We held a virtual peer meeting in January 2022 for climate practitioners interested in hearing our initial findings and helping to shape the Rapid Partnering Protocol for Climate Action. Please contact Jenny if you are interested in taking part in similar events in the future and/or feeding back on the draft protocol ahead of full development and publication.

Are you a funder interested in accelerating effective partnering for climate action? Please do get in touch to discuss opportunities to work together in 2022.

Later stages of the programme will examine the overall enabling infrastructure for effective climate collaboration, from the way foundations and donors can de-risk and support rapid partnership development, to building the partnering skills to facilitate fast negotiation; from the platforms that can quickly convene the right partners, to the institutional changes organisations must make to be able to commit quickly and effectively.

“Climate change is one of the greatest global challenges the world has ever faced. How effectively businesses, governments and communities work together to meet established international commitments will determine the future of our planet.” 

World Economic Forum 

Reinventing existing partnering tools and approaches

In 2020 and 2021, spurred on by the COVID-19 crisis, we witnessed a shift in understanding of the interconnectedness between a prosperous economy, a stable society and a thriving environment and the need for widespread, all-of-society action to deliver transformational change. COVID-19 stimulated countless innovative collaborations – from the most local level (such as community groups partnering with shops to fill food banks) to the global (such as FCDO and Unilever’s £100M collaboration on handwashing). These new partnerships moved rapidly through, or completely bypassed, ‘normal’ partnering processes.

The urgency of the pandemic threat galvanised rapid innovation and problem-solving, while apparently reducing the barriers to collaboration. This same urgency must be applied to Paris-aligned partnerships, with consideration to how partnering mechanisms be adapted to the ‘slow-motion’ nature of the climate crisis and its long-term, systemic gravity. Early analyses of successful rapid partnerships such as Business Fights Poverty’s  case study of Kenya’s National Business Compact on Coronavirus: Fighting COVID in Kenya: A New Blueprint for Rapid Collaboration? suggest that the model is best suited to a rapid-onset emergency, but that there are elements that can be usefully applied to climate action partnerships.

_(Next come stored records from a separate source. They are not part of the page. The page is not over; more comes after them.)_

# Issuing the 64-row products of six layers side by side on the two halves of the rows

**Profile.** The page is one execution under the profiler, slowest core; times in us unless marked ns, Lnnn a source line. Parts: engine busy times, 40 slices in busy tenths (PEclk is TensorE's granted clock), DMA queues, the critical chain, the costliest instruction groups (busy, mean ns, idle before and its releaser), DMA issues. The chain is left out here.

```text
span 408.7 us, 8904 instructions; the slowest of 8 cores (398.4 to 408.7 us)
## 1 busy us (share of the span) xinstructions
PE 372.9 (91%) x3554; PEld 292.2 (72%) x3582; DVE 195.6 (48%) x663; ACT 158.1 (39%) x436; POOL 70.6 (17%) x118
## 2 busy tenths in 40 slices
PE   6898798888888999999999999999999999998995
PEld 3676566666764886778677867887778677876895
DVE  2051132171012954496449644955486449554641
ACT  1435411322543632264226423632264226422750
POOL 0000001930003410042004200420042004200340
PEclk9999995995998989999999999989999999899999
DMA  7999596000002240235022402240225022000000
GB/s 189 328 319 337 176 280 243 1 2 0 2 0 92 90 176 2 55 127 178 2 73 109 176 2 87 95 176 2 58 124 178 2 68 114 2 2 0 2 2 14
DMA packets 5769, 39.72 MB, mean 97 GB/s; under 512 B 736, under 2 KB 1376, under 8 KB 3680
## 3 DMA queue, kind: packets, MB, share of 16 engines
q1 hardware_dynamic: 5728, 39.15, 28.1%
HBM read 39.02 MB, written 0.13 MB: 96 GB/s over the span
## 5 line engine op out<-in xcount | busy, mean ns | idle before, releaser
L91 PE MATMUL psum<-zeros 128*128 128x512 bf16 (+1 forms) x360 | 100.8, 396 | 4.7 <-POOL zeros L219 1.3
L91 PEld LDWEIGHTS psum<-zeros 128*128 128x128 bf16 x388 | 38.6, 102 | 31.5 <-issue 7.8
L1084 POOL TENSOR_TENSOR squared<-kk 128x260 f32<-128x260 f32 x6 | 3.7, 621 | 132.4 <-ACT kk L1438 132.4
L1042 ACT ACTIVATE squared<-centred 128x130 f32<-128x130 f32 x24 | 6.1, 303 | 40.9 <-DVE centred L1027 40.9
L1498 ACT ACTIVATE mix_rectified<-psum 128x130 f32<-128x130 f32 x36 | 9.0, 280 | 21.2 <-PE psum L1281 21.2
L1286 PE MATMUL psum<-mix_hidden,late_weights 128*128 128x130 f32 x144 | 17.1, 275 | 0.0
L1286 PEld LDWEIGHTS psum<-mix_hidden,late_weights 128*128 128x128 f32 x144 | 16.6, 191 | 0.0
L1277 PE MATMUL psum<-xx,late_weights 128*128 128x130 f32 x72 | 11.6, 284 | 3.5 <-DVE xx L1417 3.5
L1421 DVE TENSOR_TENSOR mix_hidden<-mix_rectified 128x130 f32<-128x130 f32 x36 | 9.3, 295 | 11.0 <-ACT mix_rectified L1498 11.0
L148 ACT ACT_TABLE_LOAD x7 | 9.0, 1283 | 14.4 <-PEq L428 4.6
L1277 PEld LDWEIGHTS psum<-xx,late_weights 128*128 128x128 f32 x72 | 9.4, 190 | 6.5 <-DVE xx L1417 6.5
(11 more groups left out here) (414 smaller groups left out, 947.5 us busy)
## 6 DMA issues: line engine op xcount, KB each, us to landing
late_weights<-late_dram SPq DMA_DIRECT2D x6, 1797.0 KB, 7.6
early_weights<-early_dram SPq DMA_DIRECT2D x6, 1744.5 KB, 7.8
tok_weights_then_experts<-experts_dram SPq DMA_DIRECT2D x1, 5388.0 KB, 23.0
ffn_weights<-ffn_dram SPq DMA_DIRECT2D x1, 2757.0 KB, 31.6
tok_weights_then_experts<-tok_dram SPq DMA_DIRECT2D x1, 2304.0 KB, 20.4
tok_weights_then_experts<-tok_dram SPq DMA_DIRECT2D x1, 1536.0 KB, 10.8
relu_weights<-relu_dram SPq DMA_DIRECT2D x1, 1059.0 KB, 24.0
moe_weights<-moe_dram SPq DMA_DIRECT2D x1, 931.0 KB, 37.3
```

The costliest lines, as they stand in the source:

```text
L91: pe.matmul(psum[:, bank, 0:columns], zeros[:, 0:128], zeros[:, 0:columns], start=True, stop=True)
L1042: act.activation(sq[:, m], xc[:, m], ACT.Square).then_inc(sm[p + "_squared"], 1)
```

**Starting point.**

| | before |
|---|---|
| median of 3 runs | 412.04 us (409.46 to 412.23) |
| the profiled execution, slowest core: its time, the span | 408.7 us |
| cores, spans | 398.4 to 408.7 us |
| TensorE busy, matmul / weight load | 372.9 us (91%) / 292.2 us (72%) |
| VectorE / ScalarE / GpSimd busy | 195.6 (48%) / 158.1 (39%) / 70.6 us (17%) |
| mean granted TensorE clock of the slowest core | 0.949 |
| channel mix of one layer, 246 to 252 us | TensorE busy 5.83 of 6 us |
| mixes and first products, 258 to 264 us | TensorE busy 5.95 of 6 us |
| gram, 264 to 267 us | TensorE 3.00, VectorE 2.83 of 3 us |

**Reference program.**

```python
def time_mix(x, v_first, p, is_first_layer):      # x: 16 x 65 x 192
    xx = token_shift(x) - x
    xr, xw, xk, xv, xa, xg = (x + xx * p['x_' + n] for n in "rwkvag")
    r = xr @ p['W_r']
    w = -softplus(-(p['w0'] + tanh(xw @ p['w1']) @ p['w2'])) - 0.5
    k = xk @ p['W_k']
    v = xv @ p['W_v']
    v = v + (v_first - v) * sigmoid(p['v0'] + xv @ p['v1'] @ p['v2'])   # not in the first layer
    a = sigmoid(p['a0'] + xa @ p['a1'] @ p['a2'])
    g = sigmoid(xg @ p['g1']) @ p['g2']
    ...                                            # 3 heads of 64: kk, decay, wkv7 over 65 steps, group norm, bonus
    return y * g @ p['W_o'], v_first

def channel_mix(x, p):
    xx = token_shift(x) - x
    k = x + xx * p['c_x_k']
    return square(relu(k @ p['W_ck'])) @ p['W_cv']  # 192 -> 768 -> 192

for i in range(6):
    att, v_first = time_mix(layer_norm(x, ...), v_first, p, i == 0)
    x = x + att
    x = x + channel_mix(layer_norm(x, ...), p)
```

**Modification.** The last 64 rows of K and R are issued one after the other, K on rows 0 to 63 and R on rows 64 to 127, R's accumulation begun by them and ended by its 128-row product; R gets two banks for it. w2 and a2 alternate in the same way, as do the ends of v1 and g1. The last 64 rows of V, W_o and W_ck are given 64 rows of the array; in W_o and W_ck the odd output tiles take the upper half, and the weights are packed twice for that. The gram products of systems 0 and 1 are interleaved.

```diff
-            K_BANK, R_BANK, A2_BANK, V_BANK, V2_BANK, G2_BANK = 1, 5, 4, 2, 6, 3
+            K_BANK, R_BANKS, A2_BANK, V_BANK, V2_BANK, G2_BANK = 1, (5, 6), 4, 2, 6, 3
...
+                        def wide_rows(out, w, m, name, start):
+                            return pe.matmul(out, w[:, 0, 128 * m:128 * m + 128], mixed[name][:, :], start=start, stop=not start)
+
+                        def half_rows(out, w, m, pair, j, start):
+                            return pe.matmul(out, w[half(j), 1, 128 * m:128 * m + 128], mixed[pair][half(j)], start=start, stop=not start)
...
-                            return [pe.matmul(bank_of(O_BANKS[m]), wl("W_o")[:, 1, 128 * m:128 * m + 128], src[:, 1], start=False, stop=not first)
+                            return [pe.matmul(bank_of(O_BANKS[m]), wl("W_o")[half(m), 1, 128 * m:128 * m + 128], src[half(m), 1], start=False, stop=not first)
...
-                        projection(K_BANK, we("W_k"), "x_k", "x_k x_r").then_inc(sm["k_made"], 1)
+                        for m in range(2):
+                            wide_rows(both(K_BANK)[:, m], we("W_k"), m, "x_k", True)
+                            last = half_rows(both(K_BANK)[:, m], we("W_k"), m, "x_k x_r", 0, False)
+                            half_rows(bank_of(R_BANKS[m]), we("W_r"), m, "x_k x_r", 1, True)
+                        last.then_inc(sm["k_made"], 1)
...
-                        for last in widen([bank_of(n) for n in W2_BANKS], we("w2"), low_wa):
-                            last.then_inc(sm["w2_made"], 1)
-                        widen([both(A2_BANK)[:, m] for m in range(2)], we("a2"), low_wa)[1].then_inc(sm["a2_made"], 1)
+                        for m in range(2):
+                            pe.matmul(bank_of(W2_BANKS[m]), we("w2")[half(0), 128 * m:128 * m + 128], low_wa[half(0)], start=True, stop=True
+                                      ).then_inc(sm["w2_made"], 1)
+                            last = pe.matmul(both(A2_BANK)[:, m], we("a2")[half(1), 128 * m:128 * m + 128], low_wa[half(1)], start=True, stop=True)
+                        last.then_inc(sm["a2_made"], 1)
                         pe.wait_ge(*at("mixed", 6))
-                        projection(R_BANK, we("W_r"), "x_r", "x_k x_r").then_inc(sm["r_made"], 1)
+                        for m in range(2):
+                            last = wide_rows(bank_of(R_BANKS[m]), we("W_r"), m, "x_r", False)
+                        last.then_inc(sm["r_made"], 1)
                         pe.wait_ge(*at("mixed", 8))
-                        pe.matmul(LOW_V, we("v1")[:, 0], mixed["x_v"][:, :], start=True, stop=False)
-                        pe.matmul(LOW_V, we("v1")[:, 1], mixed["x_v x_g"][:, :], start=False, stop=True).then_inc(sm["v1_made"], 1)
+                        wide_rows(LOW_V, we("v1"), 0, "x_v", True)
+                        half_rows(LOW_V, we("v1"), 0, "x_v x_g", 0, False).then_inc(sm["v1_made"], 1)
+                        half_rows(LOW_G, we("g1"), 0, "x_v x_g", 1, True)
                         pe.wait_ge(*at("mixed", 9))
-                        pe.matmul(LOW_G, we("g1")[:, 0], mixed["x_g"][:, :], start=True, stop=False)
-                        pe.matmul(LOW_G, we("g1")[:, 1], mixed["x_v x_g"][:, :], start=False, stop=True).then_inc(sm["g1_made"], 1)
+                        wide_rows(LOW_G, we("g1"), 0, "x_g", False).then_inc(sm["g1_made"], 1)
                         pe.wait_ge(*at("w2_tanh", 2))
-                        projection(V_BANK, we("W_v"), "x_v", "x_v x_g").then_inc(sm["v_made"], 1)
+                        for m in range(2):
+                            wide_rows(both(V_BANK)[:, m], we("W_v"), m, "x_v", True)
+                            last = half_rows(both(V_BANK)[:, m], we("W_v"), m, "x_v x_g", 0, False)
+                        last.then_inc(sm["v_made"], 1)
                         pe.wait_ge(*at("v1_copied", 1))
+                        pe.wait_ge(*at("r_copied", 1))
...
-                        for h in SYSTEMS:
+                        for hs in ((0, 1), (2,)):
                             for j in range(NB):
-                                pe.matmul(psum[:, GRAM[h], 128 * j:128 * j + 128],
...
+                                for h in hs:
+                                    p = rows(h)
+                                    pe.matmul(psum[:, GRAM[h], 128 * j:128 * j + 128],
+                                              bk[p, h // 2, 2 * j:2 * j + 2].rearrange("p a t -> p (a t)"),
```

Traditional partnering approaches are too slow in comparison with the urgency of the climate challenge and threat. TPI’s rapid partnering protocol for climate action will seek to reinvent existing partnering tools and approaches, combining them with other disciplines such as rapid prototyping, adaptive management and user-centric design to reflect the agility and unprecedented speed of collaboration required.

Alongside the protocols, we need to develop a pro-partnering enabling environment in which organisations optimize their internal processes and build a culture and mindset to support fast partnering, funders adjust the way they fund to reduce risk and incentivize rapid deployment, and in which potential collaborators can rapidly find each other.

The world remains way off target in staying within the 1.5° limit of the Paris Agreement…We need more ambition…We simply cannot allow the pandemic to keep us from working together…Although there will be challenges, we must adapt. The stakes are too high to do otherwise. 

UN Secretary-General, António Guterres, February, 2021

About Partnerships 2030

Partnerships2030 is commissioned by the German Federal Ministry for Economic Cooperation and Development (BMZ). It is a national platform for promoting multi-stakeholder partnerships (MSP). This platform supports the implementation of 2030 Agenda. Involved are the Deutsche Gesellschaft für Internationale Zusammenarbeit (GIZ) GmbH and Engagement Global – bengo.